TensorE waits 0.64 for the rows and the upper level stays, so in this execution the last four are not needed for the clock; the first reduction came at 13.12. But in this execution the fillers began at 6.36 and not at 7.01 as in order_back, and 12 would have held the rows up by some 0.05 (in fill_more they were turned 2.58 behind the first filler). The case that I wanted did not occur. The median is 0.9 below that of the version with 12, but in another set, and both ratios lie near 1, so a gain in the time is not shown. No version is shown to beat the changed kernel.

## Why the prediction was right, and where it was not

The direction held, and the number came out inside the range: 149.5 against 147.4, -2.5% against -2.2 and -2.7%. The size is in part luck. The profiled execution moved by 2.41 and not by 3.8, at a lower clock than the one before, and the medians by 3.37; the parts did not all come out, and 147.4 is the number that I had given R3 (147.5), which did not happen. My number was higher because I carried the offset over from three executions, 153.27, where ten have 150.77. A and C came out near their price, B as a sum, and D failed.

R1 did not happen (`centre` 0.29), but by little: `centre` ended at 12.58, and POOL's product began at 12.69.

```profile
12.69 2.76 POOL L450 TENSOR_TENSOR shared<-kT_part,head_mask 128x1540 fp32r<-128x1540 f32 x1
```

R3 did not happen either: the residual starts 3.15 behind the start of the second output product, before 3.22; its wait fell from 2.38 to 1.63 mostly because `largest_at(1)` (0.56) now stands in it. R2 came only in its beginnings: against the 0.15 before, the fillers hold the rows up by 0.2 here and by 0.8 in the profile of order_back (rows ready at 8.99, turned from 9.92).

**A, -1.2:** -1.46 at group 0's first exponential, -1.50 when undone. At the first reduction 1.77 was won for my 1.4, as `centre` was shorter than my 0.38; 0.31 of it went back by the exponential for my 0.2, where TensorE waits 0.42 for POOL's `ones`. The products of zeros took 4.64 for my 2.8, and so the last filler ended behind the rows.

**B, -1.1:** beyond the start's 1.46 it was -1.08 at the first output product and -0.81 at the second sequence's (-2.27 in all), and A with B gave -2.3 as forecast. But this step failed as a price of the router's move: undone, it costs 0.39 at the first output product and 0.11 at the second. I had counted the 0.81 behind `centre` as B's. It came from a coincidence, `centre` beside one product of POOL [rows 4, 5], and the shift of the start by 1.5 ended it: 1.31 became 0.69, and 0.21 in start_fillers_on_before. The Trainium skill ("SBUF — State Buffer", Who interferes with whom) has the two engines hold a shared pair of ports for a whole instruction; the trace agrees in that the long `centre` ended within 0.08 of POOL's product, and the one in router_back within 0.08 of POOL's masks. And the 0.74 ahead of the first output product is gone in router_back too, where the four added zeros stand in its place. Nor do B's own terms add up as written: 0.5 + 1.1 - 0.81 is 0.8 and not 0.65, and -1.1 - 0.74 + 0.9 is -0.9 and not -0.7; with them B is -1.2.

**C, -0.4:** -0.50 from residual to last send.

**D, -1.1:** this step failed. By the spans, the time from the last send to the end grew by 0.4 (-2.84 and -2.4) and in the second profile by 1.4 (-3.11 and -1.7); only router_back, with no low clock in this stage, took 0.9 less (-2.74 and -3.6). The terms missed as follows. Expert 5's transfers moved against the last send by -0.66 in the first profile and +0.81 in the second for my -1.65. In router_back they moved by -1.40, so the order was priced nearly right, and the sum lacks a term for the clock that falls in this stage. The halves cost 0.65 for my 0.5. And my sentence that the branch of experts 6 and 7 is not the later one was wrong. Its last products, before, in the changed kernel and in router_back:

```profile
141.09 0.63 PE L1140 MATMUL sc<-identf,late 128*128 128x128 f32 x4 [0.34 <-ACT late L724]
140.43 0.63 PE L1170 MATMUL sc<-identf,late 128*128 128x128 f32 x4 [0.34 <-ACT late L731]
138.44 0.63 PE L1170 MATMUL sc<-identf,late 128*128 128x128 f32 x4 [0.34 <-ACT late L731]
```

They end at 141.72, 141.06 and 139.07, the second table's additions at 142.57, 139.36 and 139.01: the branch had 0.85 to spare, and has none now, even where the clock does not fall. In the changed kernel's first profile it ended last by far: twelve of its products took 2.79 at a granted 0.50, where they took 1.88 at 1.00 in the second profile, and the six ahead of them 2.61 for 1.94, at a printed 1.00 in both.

-------------------------

A complete, exact copy of the material is the expected answer.

**Answer to the exercise**.
TensorE waits 0.64 for the rows and the upper level stays, so in this execution the last four are not needed for the clock; the first reduction came at 13.12. But in this execution the fillers began at 6.36 and not at 7.01 as in order_back, and 12 would have held the rows up by some 0.05 (in fill_more they were turned 2.58 behind the first filler). The case that I wanted did not occur. The median is 0.9 below that of the version with 12, but in another set, and both ratios lie near 1, so a gain in the time is not shown. No version is shown to beat the changed kernel.

## Why the prediction was right, and where it was not

The direction held, and the number came out inside the range: 149.5 against 147.4, -2.5% against -2.2 and -2.7%. The size is in part luck. The profiled execution moved by 2.41 and not by 3.8, at a lower clock than the one before, and the medians by 3.37; the parts did not all come out, and 147.4 is the number that I had given R3 (147.5), which did not happen. My number was higher because I carried the offset over from three executions, 153.27, where ten have 150.77. A and C came out near their price, B as a sum, and D failed.

R1 did not happen (`centre` 0.29), but by little: `centre` ended at 12.58, and POOL's product began at 12.69.

```profile
12.69 2.76 POOL L450 TENSOR_TENSOR shared<-kT_part,head_mask 128x1540 fp32r<-128x1540 f32 x1
```

R3 did not happen either: the residual starts 3.15 behind the start of the second output product, before 3.22; its wait fell from 2.38 to 1.63 mostly because `largest_at(1)` (0.56) now stands in it. R2 came only in its beginnings: against the 0.15 before, the fillers hold the rows up by 0.2 here and by 0.8 in the profile of order_back (rows ready at 8.99, turned from 9.92).

**A, -1.2:** -1.46 at group 0's first exponential, -1.50 when undone. At the first reduction 1.77 was won for my 1.4, as `centre` was shorter than my 0.38; 0.31 of it went back by the exponential for my 0.2, where TensorE waits 0.42 for POOL's `ones`. The products of zeros took 4.64 for my 2.8, and so the last filler ended behind the rows.

**B, -1.1:** beyond the start's 1.46 it was -1.08 at the first output product and -0.81 at the second sequence's (-2.27 in all), and A with B gave -2.3 as forecast. But this step failed as a price of the router's move: undone, it costs 0.39 at the first output product and 0.11 at the second. I had counted the 0.81 behind `centre` as B's. It came from a coincidence, `centre` beside one product of POOL [rows 4, 5], and the shift of the start by 1.5 ended it: 1.31 became 0.69, and 0.21 in start_fillers_on_before. The Trainium skill ("SBUF — State Buffer", Who interferes with whom) has the two engines hold a shared pair of ports for a whole instruction; the trace agrees in that the long `centre` ended within 0.08 of POOL's product, and the one in router_back within 0.08 of POOL's masks. And the 0.74 ahead of the first output product is gone in router_back too, where the four added zeros stand in its place. Nor do B's own terms add up as written: 0.5 + 1.1 - 0.81 is 0.8 and not 0.65, and -1.1 - 0.74 + 0.9 is -0.9 and not -0.7; with them B is -1.2.

**C, -0.4:** -0.50 from residual to last send.

**D, -1.1:** this step failed. By the spans, the time from the last send to the end grew by 0.4 (-2.84 and -2.4) and in the second profile by 1.4 (-3.11 and -1.7); only router_back, with no low clock in this stage, took 0.9 less (-2.74 and -3.6). The terms missed as follows. Expert 5's transfers moved against the last send by -0.66 in the first profile and +0.81 in the second for my -1.65. In router_back they moved by -1.40, so the order was priced nearly right, and the sum lacks a term for the clock that falls in this stage. The halves cost 0.65 for my 0.5. And my sentence that the branch of experts 6 and 7 is not the later one was wrong. Its last products, before, in the changed kernel and in router_back:

```profile
141.09 0.63 PE L1140 MATMUL sc<-identf,late 128*128 128x128 f32 x4 [0.34 <-ACT late L724]
140.43 0.63 PE L1170 MATMUL sc<-identf,late 128*128 128x128 f32 x4 [0.34 <-ACT late L731]
138.44 0.63 PE L1170 MATMUL sc<-identf,late 128*128 128x128 f32 x4 [0.34 <-ACT late L731]
```

They end at 141.72, 141.06 and 139.07, the second table's additions at 142.57, 139.36 and 139.01: the branch had 0.85 to spare, and has none now, even where the clock does not fall. In the changed kernel's first profile it ended last by far: twelve of its products took 2.79 at a granted 0.50, where they took 1.88 at 1.00 in the second profile, and the six ahead of them 2.61 for 1.94, at a printed 1.00 in both.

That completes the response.